Starke Held*innen, starke Kinder: Extremismusprävention und Demokratiebildung

Hier finden Sie das Transkript zum Audiobeitrag

Die Konzeption und Entwicklung geeigneter Materialien GEGEN HASS IM NETZ hängt in hohem Maße von der Eignung für die intendierte Zielgruppe des Bildungsangebotes ab. Von besonderer qualitätssichernder Wirkung ist dabei ein echtes Kennenlernen also die Begegnung auf Augenhöhe, die im Projekt selbst eingebettet sein kann, bestenfalls jedoch als unabhängige vorangegangene Lernreise der Fachkräfte und verantwortlichen Lernbegleiter*innen passiert ist. 

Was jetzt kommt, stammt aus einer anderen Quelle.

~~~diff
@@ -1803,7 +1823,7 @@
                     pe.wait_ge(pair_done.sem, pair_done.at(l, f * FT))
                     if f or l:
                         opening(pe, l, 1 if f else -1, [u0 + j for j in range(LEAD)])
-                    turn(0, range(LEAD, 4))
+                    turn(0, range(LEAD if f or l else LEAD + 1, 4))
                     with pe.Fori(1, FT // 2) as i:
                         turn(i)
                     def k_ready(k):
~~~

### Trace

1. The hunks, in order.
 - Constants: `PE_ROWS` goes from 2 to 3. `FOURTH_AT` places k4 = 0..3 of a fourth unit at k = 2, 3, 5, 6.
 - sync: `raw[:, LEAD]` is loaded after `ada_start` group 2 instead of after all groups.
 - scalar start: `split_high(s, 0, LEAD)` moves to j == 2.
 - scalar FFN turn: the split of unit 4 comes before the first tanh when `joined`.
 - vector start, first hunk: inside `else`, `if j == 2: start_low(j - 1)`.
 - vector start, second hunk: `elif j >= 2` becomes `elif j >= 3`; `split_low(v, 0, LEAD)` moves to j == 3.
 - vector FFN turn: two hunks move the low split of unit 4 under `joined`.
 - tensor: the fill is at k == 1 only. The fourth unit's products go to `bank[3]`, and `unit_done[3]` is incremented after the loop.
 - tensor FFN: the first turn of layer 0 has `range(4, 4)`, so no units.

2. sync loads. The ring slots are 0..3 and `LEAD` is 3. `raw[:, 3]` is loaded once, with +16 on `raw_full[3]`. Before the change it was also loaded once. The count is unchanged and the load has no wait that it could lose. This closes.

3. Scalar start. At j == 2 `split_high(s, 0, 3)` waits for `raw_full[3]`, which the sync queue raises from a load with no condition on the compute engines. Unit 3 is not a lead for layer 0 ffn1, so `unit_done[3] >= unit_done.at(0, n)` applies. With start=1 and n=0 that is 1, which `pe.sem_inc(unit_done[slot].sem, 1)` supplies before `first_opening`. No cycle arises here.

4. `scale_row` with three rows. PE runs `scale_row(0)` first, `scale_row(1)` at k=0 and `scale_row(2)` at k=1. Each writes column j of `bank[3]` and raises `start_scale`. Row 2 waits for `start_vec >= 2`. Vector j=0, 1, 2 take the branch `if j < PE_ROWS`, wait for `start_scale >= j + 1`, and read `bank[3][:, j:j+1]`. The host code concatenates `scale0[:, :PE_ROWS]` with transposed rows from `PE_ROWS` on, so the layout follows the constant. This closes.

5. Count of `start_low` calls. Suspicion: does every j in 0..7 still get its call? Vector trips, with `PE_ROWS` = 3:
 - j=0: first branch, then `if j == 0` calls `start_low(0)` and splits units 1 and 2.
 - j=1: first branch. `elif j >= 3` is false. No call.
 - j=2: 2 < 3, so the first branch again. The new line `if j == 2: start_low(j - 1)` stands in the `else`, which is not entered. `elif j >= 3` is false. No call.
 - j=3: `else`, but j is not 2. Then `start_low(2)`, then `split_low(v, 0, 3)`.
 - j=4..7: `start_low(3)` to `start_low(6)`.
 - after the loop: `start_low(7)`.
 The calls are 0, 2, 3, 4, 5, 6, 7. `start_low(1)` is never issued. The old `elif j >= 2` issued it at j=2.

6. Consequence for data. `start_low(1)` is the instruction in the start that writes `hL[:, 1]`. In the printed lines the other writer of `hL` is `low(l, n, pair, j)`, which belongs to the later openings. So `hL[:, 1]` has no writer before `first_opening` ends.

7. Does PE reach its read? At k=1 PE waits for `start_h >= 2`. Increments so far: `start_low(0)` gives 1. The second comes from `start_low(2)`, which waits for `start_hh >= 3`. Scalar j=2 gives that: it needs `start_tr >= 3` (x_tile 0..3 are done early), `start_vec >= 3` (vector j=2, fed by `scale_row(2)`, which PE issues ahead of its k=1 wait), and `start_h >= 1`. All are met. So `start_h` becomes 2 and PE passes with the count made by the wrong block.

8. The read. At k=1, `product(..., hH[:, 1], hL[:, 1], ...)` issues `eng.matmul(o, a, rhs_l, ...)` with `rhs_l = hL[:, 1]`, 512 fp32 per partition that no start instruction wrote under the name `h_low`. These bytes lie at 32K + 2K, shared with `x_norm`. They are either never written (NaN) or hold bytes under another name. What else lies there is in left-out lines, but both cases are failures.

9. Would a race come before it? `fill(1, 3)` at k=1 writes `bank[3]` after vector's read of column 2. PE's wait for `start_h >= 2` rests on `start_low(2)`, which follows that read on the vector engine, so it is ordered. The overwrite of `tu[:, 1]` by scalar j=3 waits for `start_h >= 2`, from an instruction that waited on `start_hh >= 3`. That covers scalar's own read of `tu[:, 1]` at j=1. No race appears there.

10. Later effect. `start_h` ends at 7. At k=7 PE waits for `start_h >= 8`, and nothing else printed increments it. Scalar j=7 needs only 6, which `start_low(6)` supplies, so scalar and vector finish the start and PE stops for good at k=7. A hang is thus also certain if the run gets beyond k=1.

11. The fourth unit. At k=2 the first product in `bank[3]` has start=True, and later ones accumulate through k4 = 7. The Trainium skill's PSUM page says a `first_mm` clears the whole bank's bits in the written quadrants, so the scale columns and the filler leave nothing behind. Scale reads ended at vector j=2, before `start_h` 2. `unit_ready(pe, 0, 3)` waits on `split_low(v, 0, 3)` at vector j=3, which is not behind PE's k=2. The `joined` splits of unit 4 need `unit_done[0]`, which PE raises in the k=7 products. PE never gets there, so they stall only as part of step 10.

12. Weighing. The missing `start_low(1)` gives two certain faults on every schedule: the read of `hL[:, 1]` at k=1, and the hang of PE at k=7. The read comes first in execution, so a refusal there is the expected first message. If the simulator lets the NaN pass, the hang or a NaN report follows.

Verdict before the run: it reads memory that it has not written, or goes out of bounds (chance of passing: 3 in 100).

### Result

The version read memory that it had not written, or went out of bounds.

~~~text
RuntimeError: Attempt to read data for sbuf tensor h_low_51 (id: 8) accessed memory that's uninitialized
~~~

Die Zielgruppe in einem umfassenden Sinne zu kennen und ihr gleichberechtigt begegnen zu können, ist die Voraussetzung für die richtige Ansprache in Tonalität, Wortwahl und Bildgestaltung sowie die Wahl der medialen und methodischen Umgebung. Um zielgruppenorientierte Bildungsangebote zu entwickeln, sollten Fachkräfte ihre Zielgruppe im Vorfeld definieren und gut kennen. Ein erster Schritt in diesem Prozess bedeutet, sich einen Überblick über Altersstufe, Milieu, Herkünfte, Wissensstände und Lernlevel zu verschaffen. Hier können Hospitationen in ähnlichen Bildungsangeboten mit der Zielgruppe und der Austausch mit Kolleg*innen relevant sein, die bereits die entsprechenden Zielgruppenerfahrungen mitbringen. Von besonderer Bedeutung sind partizipative Prozesse und die Zusammenarbeit mit der Zielgruppe bereits in Konzeptions- und Entwicklungsprozessen. Anschlussmöglichkeiten bieten (in seltenen Fällen) die Zusammensetzung von Projektteams, Beiratsmodelle, in denen die Zielgruppe repräsentiert ist, sowie frühe Playtests, im Sinne praktischer Testphasen. Solche strukturell im Entwicklungsprozess festgeschriebenen Momente für Zwischenevaluation und Auswertung etwa in Form von Interviews, Fragebögen oder andere Feedbacktools sind für eine gelungene Zielgruppenorientierung von Projekten GEGEN HASS IM NETZ gerade bei der Erschließung neuer Zielgruppen oder der Bezugnahme auf neue Hassphänomene, zentral. Einen besonderen Stellenwert nehmen in dieser Hinsicht konkrete partizipative Verfahren ein, wenn es also gelingt, Bildungsinnovation mit partizipatorischen Möglichkeiten zu verknüpfen, Jugendbeteiligung bereits im Entwicklungsprozess zu verankern und hierdurch gemeinsam ein Bildungsangebot zu realisieren.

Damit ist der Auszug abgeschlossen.